Secondly, that youth was given freely without coercion.  Offered up as a gift, if you will.  Both parties brought things to the relationship and the point can be made that in divorce, both parties lost those things.


KenC,

The "stolen youth" label philosophically speaking is applied as much to the woman as to the man. In my example she "stole it" from herself as well. The reasons may be different. For example, did the man "string her along" with the idea that he is still considering the possibility to have kids with her, giving her hope for several precious years, before he made his final decision or his state of health made it for him? Was the woman just not very smart and too lazy to work hard to be able to provide for herself? There are nuances to why this happened that we don't need to get into.

The end result is still the same: given both parties loved each other, in the "things being brought to the table" she got a bad deal.

Take your own words: "Both parties brought things to the relationship and the point can be made that in divorce, both parties lost those things". Correct, he lost her young body, she lost the lifestyle that he provided. However, he can still provide the nice lifestyle to some other woman. She on the other hand, doesn't have her youth, beauty and hardly any fertility any more, to bring to the table in her next relationship. He has had his family and kids experience, she hasn't and her chances of ever having it are small. To my opinion the price she paid is way too high.

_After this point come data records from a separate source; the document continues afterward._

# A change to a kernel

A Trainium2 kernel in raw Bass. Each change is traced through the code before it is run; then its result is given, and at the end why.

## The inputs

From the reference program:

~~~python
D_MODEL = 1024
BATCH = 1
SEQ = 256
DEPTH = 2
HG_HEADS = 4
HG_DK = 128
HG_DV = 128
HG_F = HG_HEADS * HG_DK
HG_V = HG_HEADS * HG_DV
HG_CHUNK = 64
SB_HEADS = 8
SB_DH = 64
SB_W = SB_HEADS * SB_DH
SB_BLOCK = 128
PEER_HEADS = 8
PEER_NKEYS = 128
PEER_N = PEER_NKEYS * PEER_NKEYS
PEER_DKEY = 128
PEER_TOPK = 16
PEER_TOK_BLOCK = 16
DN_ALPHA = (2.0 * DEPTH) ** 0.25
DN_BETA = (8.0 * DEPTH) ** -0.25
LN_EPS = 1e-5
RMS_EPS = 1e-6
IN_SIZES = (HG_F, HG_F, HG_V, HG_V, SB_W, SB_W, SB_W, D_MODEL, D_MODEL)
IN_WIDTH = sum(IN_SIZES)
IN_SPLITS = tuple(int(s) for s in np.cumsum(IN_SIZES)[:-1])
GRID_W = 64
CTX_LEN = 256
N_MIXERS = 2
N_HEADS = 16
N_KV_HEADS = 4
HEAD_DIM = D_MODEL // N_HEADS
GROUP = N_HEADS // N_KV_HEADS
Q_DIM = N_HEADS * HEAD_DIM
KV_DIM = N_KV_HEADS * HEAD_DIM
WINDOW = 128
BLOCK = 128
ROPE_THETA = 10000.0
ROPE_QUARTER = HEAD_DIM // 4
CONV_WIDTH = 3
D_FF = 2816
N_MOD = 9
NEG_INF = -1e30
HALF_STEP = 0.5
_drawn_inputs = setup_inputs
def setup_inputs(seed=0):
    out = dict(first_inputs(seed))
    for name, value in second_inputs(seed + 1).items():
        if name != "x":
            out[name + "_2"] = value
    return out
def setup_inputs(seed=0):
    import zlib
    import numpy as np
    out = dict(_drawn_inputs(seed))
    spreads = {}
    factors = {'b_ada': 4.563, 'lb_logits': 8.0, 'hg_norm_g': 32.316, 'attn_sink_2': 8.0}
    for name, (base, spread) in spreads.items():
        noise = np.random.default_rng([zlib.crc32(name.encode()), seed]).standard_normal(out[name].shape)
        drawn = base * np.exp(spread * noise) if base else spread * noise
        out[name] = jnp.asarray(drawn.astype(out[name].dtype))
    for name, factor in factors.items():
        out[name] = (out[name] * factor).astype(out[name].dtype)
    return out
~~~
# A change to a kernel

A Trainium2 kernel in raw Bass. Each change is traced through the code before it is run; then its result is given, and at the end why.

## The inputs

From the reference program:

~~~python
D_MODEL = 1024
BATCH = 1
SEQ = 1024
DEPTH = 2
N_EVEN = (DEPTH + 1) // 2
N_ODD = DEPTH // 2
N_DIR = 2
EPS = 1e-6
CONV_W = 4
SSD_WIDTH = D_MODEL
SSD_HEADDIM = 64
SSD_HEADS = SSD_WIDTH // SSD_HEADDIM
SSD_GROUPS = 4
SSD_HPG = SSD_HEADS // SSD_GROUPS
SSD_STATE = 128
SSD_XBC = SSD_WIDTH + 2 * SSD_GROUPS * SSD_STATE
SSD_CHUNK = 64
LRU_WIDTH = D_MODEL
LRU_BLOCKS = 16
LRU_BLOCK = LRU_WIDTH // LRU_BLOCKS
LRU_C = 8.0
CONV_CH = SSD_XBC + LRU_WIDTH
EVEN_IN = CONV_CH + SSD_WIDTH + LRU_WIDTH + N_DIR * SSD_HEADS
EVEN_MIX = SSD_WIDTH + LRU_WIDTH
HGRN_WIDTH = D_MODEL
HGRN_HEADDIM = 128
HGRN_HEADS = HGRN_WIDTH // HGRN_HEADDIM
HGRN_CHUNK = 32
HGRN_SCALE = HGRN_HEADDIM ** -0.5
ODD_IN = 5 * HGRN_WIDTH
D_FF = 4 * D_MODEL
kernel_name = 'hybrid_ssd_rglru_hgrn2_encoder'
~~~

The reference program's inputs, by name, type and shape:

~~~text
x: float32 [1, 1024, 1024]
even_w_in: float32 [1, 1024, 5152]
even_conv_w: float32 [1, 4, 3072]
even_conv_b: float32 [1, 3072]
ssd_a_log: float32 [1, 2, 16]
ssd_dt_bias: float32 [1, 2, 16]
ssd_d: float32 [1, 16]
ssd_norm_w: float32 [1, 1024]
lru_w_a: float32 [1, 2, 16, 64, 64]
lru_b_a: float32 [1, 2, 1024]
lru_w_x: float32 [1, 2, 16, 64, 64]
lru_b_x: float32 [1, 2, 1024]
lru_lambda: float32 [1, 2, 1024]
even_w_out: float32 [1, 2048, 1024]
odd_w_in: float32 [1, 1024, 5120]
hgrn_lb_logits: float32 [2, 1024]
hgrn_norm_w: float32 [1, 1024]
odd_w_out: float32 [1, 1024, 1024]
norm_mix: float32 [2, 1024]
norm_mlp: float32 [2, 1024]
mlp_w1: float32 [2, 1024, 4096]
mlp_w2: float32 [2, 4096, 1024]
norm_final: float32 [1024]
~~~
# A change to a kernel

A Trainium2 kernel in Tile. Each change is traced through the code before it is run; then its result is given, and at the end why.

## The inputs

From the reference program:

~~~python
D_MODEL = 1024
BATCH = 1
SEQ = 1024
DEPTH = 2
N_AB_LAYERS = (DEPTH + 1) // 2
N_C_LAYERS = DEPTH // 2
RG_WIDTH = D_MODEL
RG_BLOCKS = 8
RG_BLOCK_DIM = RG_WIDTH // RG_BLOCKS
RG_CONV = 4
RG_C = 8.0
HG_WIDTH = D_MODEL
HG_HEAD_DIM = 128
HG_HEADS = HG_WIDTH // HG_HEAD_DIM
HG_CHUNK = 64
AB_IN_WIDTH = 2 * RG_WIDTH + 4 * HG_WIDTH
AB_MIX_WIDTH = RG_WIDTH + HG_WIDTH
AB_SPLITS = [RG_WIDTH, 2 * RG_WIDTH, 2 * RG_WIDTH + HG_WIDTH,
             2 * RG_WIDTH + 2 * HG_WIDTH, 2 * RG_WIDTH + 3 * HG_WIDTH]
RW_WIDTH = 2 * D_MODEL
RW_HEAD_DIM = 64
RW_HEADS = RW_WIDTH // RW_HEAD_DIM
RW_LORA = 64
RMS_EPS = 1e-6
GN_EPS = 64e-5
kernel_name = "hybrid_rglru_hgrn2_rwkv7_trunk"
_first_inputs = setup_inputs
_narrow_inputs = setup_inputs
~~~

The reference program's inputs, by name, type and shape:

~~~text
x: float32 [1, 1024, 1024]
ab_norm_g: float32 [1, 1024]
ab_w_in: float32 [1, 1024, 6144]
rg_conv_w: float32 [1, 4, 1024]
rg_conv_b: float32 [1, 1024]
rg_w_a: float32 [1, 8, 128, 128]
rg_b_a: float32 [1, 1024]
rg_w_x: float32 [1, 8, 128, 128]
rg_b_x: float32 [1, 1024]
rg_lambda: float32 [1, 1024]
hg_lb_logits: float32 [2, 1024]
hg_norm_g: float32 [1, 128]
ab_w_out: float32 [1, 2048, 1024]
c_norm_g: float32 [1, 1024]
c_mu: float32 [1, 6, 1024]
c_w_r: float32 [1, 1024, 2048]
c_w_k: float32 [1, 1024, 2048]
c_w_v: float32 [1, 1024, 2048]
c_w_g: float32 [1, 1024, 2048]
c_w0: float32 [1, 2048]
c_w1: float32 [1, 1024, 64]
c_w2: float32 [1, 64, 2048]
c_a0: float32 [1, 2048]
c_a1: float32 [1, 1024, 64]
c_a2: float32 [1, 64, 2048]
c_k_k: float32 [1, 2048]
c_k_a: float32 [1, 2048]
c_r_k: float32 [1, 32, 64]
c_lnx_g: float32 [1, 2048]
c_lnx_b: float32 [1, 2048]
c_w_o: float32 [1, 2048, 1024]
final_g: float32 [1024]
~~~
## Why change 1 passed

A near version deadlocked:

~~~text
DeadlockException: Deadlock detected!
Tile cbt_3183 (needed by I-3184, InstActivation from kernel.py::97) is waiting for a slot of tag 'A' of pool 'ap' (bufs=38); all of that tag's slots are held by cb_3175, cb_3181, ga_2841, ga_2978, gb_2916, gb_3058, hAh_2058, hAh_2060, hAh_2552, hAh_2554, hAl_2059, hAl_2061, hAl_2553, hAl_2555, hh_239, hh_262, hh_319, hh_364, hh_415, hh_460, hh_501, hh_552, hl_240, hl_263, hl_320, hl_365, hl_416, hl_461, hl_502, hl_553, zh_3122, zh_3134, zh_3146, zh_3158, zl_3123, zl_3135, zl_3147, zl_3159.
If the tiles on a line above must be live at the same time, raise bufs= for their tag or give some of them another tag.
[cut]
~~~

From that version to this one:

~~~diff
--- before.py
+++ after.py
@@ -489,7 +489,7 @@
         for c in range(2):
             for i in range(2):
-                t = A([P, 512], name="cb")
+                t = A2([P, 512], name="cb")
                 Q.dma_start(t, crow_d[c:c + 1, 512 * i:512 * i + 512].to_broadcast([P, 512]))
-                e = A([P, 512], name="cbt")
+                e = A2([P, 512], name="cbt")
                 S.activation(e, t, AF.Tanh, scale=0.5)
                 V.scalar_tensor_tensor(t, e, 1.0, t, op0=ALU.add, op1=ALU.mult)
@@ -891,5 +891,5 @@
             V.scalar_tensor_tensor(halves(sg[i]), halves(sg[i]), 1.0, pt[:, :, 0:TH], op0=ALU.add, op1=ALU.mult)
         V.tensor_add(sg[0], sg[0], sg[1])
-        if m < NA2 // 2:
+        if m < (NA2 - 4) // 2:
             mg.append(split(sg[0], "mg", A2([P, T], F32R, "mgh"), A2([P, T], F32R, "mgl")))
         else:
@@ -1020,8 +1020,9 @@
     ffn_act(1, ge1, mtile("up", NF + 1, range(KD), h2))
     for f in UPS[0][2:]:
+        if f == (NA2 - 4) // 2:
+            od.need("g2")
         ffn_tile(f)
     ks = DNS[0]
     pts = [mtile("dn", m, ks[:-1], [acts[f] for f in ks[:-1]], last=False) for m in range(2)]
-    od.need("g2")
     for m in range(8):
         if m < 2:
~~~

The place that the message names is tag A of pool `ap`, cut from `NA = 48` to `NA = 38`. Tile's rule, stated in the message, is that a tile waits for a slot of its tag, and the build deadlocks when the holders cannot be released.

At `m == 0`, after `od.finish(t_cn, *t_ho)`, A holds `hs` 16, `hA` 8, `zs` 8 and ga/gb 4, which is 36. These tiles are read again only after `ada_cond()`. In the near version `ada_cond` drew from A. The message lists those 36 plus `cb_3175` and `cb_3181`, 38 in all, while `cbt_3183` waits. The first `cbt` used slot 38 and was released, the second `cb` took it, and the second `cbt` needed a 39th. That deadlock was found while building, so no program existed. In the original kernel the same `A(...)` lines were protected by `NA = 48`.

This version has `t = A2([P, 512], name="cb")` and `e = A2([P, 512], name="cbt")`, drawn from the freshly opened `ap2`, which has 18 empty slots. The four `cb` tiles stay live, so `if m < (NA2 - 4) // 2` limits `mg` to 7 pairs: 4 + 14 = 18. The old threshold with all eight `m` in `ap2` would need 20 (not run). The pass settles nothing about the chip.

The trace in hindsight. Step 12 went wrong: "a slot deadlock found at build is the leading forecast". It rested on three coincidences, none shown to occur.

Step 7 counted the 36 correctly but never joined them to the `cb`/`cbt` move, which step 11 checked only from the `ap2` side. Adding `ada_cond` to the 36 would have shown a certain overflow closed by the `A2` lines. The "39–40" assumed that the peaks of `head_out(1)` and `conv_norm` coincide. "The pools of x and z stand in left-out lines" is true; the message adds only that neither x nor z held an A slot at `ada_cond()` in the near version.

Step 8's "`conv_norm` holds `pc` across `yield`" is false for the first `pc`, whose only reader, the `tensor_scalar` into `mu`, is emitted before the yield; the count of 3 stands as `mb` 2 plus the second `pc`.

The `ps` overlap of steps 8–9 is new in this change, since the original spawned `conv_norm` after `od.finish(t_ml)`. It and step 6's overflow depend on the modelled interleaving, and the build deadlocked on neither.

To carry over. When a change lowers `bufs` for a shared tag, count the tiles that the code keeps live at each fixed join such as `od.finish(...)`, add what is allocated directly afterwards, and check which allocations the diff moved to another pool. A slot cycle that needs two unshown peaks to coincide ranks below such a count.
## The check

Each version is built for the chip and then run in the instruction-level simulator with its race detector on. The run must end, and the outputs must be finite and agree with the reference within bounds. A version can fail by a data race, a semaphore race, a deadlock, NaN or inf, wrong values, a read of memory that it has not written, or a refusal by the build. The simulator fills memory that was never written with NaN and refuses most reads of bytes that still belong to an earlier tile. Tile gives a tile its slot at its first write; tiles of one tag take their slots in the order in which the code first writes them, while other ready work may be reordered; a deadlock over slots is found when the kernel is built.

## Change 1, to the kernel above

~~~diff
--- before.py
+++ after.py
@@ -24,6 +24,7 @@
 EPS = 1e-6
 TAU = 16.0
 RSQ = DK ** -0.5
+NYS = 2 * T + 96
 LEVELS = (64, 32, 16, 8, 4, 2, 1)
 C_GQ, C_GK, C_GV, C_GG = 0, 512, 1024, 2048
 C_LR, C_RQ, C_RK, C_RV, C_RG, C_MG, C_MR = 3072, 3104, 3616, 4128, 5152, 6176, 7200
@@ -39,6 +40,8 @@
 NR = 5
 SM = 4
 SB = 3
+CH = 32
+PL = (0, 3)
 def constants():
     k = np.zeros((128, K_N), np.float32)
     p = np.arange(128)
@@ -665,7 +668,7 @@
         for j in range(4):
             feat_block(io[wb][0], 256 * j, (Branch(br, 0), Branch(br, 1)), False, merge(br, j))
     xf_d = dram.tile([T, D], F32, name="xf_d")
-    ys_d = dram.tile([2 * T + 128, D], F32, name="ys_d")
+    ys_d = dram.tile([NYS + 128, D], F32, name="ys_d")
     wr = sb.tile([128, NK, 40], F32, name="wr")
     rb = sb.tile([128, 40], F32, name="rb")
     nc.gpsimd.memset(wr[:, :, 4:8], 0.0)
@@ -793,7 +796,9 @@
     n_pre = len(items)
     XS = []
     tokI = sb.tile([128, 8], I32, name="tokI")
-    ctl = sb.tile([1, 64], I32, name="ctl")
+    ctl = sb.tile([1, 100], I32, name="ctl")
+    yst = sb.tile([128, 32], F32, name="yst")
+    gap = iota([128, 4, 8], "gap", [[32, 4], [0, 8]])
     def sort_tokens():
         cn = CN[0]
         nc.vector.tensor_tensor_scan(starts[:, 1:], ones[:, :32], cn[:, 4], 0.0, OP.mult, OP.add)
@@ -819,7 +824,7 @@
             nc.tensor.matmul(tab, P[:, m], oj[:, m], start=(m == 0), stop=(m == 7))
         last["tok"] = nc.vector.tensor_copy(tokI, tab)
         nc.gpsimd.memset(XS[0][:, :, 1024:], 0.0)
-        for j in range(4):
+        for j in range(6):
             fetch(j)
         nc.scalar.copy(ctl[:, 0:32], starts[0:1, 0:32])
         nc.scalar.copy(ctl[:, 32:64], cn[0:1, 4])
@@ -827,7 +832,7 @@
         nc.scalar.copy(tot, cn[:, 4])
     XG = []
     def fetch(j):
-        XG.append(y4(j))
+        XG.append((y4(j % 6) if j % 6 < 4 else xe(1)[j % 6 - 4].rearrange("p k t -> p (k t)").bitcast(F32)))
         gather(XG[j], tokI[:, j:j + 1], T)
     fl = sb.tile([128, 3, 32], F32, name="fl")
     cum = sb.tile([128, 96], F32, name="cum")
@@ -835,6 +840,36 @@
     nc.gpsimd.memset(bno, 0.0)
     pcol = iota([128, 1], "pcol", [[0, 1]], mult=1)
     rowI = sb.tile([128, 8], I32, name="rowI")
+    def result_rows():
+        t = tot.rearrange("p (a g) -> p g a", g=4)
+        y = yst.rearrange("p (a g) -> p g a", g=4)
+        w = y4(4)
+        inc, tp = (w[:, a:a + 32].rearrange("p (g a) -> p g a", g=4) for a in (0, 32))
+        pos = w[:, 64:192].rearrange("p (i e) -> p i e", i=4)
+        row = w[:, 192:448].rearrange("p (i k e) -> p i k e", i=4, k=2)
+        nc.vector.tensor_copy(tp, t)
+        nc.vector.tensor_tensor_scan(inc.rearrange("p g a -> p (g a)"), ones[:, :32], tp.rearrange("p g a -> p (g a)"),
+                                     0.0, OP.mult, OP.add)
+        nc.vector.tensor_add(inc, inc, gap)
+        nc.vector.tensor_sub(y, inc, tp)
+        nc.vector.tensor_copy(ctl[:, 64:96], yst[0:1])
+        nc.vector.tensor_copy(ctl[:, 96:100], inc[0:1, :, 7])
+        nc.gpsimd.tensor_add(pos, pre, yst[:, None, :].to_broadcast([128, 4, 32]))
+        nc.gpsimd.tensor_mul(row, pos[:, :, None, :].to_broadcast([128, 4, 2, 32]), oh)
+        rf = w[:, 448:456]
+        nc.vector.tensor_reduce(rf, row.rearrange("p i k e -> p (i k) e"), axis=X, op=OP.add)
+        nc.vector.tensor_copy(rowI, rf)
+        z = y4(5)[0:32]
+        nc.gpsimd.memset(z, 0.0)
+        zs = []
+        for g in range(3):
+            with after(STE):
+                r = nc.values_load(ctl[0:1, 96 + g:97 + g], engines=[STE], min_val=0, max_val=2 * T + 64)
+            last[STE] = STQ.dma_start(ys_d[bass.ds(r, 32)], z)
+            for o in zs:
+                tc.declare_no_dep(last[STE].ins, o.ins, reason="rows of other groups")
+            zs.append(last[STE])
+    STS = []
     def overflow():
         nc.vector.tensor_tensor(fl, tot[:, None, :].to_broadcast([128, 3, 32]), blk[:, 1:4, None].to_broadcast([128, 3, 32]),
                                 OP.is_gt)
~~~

Youth, beauty and time is a precious gift that one can never get back. It's a rapidly depreciating asset as well. Some women are smart enough to realize this and build their life accordingly, some aren't.

I do know what I am talking about, since even though I and my husband "only" have a 12 year age gap, it still is an age gap. I always wanted one child, he was very firm about having two or more. We agreed on having one and seeing how it goes. Due to certain circumstances, now that we have a one year old, he changed his mind and only wants one. we are perfectly aligned.  :)

If however, he totally changed his mind and decided he doesn't want children, period, I doubt that our marriage would have survived. He would have understood since he loves me and wants what is best for me.

My point is, if the older man doesn't fulfill the younger woman's basic life stage needs, he is headed for divorce.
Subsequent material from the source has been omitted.